Bono sat there thinking, I never realized it before. What this team needs more than anything else is self-confidence. I’m worried because I’m too short. And Joe’s worried that he won’t be high scorer or snag all the rebounds. Everybody thinks he has to score double numbers to be valuable to the team.

For the first time Bono saw that the team needed someone to give the players confidence and the feeling of playing as a team. Maybe it needed him after all. “Help me to know what to do and to be fair always,” he silently prayed.

During the remainder of the tryout session, Bono played better than he had ever played before. Afterward, the coach announced the names of those who had made the team. Then he said, “Even though Bonifacio Diaz is shorter than anyone else, we need him. He’s a team player and a playmaker.”

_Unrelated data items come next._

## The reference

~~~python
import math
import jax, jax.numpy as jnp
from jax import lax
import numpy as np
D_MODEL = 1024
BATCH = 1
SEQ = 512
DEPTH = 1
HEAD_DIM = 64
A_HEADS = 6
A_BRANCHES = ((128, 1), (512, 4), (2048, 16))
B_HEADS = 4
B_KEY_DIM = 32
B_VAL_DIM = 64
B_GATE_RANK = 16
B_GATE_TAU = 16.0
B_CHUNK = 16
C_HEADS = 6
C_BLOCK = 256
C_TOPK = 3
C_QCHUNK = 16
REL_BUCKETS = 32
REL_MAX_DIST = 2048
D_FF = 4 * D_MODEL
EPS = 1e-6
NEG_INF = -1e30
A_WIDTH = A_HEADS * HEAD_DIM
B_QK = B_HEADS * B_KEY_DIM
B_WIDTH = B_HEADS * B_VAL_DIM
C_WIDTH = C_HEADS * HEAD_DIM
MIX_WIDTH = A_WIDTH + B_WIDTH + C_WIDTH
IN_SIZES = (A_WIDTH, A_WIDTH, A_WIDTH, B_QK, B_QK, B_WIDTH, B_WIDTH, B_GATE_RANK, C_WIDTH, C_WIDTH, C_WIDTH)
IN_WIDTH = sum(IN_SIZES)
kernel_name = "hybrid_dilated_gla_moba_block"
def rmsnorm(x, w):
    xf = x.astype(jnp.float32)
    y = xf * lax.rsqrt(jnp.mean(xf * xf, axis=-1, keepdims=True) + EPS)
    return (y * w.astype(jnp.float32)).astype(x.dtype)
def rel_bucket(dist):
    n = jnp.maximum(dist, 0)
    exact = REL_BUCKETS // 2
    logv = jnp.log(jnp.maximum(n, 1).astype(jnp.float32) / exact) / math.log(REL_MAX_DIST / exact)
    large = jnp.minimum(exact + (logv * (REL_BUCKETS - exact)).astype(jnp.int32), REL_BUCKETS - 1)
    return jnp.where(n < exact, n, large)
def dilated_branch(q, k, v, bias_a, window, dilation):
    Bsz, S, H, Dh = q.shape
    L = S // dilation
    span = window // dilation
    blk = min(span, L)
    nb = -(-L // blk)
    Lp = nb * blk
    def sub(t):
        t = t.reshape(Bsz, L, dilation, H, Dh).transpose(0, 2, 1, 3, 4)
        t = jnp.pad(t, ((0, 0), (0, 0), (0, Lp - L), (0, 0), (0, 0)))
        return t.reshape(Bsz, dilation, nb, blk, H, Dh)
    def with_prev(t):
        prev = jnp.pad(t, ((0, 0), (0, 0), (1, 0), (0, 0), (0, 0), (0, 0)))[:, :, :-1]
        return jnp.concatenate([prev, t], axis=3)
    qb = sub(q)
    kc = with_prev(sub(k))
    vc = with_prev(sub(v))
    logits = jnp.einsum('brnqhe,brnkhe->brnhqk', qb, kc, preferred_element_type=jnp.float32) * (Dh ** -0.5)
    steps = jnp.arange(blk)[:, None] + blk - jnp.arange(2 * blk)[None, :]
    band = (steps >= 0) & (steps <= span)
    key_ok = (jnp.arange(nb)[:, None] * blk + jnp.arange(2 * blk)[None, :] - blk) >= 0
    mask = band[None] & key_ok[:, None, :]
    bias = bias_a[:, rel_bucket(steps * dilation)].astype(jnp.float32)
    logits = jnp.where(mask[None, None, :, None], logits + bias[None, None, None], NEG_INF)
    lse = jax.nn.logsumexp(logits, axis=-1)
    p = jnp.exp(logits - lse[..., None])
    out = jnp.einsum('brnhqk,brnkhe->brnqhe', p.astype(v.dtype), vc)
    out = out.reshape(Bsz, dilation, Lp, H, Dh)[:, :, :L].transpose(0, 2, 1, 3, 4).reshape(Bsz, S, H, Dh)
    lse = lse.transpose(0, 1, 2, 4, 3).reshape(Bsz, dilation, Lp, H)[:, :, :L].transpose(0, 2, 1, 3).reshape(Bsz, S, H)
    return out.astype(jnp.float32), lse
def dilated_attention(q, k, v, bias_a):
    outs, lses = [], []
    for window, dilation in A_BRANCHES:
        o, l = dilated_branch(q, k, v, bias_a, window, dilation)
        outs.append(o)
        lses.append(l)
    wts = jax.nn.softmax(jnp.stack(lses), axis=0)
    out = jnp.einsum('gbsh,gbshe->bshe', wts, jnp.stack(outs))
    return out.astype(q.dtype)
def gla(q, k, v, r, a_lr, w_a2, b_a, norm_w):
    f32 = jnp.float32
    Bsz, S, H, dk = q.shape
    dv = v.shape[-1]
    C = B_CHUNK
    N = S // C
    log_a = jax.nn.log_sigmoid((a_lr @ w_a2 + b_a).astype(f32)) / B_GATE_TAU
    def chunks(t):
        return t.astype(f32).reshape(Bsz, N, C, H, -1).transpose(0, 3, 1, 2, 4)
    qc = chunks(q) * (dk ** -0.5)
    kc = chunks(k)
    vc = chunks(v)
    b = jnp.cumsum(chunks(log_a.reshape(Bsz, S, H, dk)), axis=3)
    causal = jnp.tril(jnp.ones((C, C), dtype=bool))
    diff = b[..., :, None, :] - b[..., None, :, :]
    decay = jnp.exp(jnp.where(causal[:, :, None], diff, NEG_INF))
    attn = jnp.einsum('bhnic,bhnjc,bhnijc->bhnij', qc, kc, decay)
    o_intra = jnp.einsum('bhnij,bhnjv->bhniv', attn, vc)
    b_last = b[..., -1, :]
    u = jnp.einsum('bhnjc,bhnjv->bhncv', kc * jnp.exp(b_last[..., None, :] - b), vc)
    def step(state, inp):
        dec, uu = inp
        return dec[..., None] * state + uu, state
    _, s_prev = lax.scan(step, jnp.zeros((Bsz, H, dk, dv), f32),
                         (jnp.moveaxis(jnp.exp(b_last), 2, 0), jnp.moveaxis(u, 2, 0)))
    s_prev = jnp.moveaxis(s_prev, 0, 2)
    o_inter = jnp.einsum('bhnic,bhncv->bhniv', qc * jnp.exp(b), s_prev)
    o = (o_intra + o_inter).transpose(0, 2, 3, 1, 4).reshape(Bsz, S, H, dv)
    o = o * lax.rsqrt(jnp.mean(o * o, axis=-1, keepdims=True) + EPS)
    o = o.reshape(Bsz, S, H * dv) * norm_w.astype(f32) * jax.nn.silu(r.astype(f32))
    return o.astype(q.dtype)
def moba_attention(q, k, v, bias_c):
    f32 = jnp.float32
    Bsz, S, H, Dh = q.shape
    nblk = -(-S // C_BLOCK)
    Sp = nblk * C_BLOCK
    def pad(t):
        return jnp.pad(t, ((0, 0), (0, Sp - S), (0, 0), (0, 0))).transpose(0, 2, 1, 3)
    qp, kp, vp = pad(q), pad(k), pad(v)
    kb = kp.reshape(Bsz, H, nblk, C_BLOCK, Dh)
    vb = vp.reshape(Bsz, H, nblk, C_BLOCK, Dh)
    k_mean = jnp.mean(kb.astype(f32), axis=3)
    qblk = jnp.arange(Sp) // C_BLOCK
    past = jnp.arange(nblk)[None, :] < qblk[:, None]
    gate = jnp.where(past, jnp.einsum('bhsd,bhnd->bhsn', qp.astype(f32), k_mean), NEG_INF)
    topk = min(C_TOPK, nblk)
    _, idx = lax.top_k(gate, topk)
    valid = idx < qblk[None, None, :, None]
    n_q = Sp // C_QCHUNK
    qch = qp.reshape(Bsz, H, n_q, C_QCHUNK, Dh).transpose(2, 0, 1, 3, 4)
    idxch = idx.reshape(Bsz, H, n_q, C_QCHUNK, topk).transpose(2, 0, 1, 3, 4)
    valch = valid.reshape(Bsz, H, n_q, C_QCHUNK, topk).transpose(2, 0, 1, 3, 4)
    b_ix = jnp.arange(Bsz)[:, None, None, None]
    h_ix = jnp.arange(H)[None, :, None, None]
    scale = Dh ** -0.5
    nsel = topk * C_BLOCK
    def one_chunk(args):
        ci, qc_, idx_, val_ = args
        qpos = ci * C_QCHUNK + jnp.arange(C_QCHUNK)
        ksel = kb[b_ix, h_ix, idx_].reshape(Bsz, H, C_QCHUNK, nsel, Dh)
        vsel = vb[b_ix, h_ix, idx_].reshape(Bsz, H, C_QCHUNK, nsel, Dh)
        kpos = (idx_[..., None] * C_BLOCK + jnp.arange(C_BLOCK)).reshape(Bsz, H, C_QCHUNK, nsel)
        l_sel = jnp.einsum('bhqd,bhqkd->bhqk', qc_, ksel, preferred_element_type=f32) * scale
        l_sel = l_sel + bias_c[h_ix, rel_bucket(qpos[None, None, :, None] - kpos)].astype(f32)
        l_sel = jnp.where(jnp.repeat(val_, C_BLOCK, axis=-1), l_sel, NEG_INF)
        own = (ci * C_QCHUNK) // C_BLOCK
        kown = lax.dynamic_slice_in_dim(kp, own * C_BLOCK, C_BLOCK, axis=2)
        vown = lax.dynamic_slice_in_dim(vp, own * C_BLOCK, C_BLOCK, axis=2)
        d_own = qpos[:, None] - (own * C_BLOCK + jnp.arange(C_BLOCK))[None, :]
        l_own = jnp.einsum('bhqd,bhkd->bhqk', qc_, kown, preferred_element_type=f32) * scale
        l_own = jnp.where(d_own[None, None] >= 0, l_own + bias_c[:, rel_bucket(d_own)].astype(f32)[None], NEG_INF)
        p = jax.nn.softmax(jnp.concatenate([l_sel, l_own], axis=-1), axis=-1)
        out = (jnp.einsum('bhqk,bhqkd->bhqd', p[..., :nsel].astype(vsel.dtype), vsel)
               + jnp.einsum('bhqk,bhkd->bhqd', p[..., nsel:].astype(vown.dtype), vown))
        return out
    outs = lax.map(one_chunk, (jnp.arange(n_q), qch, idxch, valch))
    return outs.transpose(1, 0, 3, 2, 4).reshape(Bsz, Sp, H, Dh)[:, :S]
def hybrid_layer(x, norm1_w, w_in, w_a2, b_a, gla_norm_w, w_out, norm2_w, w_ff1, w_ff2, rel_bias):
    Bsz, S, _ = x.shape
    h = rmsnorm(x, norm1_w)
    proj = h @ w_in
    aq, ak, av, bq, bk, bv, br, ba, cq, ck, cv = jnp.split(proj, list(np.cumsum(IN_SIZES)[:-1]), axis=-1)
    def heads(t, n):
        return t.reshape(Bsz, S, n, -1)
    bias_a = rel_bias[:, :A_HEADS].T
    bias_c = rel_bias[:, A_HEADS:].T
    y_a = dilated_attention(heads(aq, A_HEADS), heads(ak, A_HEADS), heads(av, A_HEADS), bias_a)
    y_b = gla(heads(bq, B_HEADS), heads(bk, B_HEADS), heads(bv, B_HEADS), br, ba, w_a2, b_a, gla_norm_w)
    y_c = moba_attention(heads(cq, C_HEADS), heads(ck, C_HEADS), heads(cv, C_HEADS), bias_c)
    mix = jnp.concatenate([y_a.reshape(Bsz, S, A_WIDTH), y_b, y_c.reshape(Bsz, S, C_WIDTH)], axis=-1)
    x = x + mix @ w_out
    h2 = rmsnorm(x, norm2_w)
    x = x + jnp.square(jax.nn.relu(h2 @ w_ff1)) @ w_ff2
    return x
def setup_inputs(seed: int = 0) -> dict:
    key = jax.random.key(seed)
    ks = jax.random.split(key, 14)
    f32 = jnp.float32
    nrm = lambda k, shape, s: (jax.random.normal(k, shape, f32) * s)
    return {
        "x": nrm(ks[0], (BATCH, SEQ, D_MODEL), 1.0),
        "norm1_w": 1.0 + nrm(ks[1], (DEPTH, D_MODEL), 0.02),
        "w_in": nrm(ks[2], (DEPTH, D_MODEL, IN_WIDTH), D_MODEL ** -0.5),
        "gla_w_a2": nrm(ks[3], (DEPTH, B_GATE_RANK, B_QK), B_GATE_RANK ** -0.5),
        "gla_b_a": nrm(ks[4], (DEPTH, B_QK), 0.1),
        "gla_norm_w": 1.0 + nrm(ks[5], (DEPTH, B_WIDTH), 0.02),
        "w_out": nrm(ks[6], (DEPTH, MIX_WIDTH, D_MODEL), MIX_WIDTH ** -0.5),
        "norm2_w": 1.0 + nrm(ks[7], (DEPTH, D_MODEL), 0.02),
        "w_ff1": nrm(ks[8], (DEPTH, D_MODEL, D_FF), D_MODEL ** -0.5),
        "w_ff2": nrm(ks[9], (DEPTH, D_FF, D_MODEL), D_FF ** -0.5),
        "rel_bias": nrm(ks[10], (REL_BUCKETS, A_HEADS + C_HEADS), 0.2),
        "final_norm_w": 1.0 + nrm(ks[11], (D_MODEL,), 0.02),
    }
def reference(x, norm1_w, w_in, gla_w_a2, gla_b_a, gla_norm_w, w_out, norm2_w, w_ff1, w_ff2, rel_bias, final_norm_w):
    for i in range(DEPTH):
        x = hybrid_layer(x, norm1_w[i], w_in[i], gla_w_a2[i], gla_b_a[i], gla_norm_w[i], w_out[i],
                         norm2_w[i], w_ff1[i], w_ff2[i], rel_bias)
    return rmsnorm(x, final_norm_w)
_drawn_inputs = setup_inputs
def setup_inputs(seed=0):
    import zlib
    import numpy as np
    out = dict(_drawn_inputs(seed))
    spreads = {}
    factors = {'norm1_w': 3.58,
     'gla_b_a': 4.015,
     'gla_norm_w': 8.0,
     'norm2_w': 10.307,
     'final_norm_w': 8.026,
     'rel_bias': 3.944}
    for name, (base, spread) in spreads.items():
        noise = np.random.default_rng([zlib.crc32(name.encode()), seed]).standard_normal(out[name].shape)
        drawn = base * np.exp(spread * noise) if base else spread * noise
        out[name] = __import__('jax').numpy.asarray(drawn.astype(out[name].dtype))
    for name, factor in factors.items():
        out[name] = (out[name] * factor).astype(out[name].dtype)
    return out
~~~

Bono couldn’t stop smiling as he made the rounds congratulating the players and telling them he was glad they’d be playing together. When he reached home, he told his family the good news.

“That’s great, Bono,” Maria said, adding, “Mrs. Alvarez wants to see you tomorrow after school.”

“Okay but remind me in case I forget,” Bono said. Then he thought to himself, Everybody has problems … Mrs. Alvarez, Joe, and me. We all need help sometimes. I thought being short was the worst thing in the world. I always wanted to be over six feet tall. But now I’m just going to try to be the best playmaker I can.